Abstract S7 base class for storing and manipulating phylotranscriptomic expression data. This class provides the common interface for both bulk and single-cell phylotranscriptomic data.
PhyloExpressionSetBase(
strata = stop("@strata is required"),
strata_values = stop("@strata_values is required"),
expression = stop("@expression is required"),
groups = stop("@groups is required"),
name = "Phylo Expression Set",
species = character(0),
index_type = "TXI",
identities_label = "Identities",
gene_ids = character(0),
null_conservation_sample_size = 5000L,
.null_conservation_txis = NULL
)A PhyloExpressionSetBase object
Factor vector of phylostratum assignments for each gene
Numeric vector of phylostratum values used in TXI calculations
Matrix of expression counts with genes as rows and samples as columns
Factor vector indicating which identity each sample belongs to
Character string naming the dataset (default: "Phylo Expression Set")
Character string specifying the species (default: NULL)
Character string specifying the transcriptomic index type (default: "TXI")
Character string labeling the identities (default: "Identities")

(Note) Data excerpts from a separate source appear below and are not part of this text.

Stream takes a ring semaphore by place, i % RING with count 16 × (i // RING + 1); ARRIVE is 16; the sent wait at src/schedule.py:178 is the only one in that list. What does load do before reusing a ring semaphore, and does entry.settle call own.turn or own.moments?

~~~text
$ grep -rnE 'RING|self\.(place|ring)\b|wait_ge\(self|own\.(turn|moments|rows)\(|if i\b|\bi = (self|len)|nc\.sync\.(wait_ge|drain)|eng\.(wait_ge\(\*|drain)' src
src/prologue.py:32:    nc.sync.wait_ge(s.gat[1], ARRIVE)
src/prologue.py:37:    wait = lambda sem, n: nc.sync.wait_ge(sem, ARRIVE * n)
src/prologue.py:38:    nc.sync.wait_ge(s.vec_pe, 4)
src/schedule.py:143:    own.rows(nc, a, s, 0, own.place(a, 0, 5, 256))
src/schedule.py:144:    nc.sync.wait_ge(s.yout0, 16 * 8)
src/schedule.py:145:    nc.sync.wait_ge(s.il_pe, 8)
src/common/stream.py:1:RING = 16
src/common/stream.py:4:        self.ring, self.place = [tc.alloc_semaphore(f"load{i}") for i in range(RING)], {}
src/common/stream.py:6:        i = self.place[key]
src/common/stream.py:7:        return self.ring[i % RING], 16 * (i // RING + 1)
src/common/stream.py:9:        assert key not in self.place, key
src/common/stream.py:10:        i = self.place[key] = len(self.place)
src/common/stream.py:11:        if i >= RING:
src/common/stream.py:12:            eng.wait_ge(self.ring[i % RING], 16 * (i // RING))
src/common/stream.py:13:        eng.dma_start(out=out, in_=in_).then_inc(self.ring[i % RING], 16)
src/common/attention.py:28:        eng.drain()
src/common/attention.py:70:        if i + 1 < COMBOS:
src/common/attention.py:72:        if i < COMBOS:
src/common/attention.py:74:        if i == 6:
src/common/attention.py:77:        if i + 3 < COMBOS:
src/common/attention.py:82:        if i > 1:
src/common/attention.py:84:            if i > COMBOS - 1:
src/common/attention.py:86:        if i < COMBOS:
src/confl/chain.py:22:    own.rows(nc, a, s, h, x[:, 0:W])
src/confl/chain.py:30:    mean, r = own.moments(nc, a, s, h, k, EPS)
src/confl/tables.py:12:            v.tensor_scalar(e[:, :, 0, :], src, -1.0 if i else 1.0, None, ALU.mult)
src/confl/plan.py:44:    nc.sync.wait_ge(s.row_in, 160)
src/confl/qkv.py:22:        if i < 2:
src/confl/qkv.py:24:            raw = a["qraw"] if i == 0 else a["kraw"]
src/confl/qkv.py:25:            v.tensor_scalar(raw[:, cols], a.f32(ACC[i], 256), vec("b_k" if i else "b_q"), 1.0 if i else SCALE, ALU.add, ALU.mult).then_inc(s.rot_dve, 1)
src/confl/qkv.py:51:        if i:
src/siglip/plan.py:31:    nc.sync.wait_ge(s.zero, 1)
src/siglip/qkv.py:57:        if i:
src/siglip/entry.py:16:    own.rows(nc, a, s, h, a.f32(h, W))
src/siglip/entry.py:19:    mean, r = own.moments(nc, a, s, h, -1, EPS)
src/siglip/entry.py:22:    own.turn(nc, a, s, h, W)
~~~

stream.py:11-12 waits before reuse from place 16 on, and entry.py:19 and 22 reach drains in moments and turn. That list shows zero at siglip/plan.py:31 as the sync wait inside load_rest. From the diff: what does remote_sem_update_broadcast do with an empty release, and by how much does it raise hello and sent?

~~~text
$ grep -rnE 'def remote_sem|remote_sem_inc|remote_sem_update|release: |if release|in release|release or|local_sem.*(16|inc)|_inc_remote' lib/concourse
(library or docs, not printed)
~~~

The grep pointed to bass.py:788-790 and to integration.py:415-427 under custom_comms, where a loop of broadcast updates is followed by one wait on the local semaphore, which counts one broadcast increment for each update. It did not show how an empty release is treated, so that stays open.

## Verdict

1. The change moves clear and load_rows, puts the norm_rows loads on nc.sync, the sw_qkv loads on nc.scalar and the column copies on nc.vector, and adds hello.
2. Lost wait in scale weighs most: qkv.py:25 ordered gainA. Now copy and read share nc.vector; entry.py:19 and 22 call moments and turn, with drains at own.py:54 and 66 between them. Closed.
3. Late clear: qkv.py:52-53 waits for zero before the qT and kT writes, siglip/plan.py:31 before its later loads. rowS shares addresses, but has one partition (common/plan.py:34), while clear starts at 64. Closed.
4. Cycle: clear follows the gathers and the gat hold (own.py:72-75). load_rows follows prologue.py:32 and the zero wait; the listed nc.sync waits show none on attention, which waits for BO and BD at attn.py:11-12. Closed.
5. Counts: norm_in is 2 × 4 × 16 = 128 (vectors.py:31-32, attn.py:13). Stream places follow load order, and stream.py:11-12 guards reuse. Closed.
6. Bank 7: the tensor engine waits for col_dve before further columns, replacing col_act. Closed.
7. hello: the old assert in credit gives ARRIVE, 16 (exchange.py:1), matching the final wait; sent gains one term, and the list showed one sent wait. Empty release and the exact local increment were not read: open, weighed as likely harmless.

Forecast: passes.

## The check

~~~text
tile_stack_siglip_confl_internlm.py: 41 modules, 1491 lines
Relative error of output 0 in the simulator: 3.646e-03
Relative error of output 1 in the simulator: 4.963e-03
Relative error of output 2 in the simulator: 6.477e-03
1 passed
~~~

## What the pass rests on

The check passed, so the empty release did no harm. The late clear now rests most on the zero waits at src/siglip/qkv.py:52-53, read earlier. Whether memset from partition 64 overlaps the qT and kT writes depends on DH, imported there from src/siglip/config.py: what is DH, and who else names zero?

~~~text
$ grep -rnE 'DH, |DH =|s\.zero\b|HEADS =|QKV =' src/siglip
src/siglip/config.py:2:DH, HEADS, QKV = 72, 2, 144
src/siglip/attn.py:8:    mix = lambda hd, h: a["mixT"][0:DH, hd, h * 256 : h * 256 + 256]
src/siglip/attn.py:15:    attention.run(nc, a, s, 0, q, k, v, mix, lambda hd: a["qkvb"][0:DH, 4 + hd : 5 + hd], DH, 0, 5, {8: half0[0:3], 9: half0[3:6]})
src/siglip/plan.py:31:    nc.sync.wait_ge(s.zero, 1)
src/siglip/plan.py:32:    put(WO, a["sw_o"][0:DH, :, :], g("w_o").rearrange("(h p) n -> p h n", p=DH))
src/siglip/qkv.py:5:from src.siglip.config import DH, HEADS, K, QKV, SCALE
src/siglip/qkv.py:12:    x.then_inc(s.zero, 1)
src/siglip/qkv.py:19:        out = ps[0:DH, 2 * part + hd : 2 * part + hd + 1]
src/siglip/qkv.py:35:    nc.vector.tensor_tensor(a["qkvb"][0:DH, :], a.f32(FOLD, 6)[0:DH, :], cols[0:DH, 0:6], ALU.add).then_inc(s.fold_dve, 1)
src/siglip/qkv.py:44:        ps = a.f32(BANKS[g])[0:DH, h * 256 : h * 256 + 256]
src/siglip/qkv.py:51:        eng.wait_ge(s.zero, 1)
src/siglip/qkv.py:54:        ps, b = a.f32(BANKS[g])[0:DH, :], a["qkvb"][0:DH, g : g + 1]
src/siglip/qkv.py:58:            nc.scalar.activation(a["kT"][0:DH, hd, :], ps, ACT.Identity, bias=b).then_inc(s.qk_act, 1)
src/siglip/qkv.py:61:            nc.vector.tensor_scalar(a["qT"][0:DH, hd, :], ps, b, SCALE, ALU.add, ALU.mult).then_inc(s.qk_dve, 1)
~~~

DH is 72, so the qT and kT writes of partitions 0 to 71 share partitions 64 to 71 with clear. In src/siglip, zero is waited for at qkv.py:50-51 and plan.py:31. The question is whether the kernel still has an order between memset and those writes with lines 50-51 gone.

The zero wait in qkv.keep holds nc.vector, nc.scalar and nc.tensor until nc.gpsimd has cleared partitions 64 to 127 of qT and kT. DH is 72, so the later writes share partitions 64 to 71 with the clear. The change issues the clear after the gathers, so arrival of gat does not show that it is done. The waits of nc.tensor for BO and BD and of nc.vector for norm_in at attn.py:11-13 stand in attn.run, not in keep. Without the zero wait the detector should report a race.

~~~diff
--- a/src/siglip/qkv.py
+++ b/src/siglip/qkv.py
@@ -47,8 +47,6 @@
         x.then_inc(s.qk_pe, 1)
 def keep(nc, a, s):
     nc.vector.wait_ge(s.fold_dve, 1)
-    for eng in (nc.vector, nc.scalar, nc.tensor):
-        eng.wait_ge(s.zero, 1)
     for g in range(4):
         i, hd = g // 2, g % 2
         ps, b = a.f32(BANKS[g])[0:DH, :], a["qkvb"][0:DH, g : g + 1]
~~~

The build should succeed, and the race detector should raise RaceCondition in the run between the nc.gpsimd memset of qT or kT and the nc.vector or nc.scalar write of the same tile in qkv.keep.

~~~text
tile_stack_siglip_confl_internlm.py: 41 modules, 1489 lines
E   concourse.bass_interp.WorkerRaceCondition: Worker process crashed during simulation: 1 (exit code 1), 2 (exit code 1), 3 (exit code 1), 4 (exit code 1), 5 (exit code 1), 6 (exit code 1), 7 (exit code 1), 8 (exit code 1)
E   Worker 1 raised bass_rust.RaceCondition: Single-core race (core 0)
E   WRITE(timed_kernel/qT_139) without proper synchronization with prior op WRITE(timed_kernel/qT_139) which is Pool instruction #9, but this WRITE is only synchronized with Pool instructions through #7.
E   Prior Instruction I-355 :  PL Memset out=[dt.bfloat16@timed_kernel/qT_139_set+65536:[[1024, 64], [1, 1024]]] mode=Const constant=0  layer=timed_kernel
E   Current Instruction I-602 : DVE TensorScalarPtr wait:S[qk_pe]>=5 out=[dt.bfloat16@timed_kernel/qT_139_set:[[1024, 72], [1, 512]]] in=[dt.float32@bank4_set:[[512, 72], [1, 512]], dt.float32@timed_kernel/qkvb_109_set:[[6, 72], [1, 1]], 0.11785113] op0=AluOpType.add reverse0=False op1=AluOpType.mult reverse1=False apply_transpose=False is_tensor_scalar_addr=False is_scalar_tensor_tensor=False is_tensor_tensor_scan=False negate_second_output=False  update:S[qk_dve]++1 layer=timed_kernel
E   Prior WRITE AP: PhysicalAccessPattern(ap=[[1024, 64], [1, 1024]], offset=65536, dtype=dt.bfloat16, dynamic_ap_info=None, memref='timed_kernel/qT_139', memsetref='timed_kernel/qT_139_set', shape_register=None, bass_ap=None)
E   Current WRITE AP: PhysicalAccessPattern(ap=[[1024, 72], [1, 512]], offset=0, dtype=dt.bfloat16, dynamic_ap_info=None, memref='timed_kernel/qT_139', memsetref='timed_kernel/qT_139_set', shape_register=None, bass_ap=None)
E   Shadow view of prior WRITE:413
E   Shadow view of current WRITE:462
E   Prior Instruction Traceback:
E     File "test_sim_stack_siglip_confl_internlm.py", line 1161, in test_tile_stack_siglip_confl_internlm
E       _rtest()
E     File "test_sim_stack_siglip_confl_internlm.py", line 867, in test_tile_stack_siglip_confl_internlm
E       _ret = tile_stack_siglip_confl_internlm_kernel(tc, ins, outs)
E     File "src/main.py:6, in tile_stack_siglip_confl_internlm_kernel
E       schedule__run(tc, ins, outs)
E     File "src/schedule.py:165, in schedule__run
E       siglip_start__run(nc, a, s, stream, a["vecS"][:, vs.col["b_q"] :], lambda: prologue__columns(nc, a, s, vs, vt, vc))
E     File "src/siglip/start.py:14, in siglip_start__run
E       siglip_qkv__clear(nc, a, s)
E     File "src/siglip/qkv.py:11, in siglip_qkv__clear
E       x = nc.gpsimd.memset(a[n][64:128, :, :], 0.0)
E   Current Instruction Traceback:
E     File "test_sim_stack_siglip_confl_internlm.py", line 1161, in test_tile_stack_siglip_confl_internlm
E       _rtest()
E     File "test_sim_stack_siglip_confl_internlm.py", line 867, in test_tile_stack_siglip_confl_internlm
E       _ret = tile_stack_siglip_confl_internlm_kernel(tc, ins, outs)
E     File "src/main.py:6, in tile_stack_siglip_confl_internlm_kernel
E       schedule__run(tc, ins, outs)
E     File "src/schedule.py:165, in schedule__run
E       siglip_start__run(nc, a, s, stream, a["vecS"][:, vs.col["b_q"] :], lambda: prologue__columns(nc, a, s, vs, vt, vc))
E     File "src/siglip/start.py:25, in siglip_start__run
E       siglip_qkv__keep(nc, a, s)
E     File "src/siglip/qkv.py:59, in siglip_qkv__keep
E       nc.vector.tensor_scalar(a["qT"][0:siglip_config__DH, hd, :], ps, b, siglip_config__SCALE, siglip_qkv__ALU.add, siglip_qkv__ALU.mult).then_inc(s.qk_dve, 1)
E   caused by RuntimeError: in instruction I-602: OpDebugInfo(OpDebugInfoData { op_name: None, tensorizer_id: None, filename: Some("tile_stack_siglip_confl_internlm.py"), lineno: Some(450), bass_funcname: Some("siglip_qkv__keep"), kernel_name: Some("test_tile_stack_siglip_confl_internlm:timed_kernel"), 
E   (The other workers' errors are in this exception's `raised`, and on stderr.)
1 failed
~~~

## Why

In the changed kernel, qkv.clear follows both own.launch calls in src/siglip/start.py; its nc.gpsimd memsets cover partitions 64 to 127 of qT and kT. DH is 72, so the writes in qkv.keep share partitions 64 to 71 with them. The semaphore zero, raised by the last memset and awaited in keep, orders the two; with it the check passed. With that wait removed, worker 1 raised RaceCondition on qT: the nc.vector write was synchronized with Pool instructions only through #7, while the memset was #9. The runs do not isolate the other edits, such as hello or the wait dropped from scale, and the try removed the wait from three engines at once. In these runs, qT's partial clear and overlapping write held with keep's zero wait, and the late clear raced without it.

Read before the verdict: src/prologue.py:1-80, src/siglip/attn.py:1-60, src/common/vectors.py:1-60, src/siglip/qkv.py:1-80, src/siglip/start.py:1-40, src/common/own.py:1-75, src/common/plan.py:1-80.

Character vector of gene identifiers (default: character(0), auto-generated from expression rownames if not provided)
Numeric value for null conservation sample size (default: 5000)
Precomputed null conservation TXI values (default: NULL)
The PhyloExpressionSetBase class serves as the foundation for phylotranscriptomic analysis, providing shared functionality for both bulk and single-cell data types.
Abstract Properties:
Subclasses must implement the expression_collapsed property to define how expression
data should be collapsed across replicates or cells.
Computed Properties: Several properties are computed automatically when accessed:
gene_ids - Character vector of gene identifiers (rownames of expression matrix)
identities - Character vector of identity labels (colnames of collapsed expression)
sample_names - Character vector of sample names (colnames of expression matrix)
num_identities - Integer count of unique identities
num_samples - Integer count of total samples
num_genes - Integer count of genes
num_strata - Integer count of phylostrata
index_full_name - Full name of the transcriptomic index type
group_map - List mapping identity names to sample names
TXI - Numeric vector of TXI values for each identity (computed from collapsed expression)
TXI_sample - Numeric vector of TXI values for each sample (computed from raw expression)
null_conservation_txis - Matrix of null conservation TXI values for statistical testing
Validation: The class ensures consistency between expression data, phylostratum assignments, and groupings. All gene-level vectors must have matching lengths, and sample groupings must be consistent.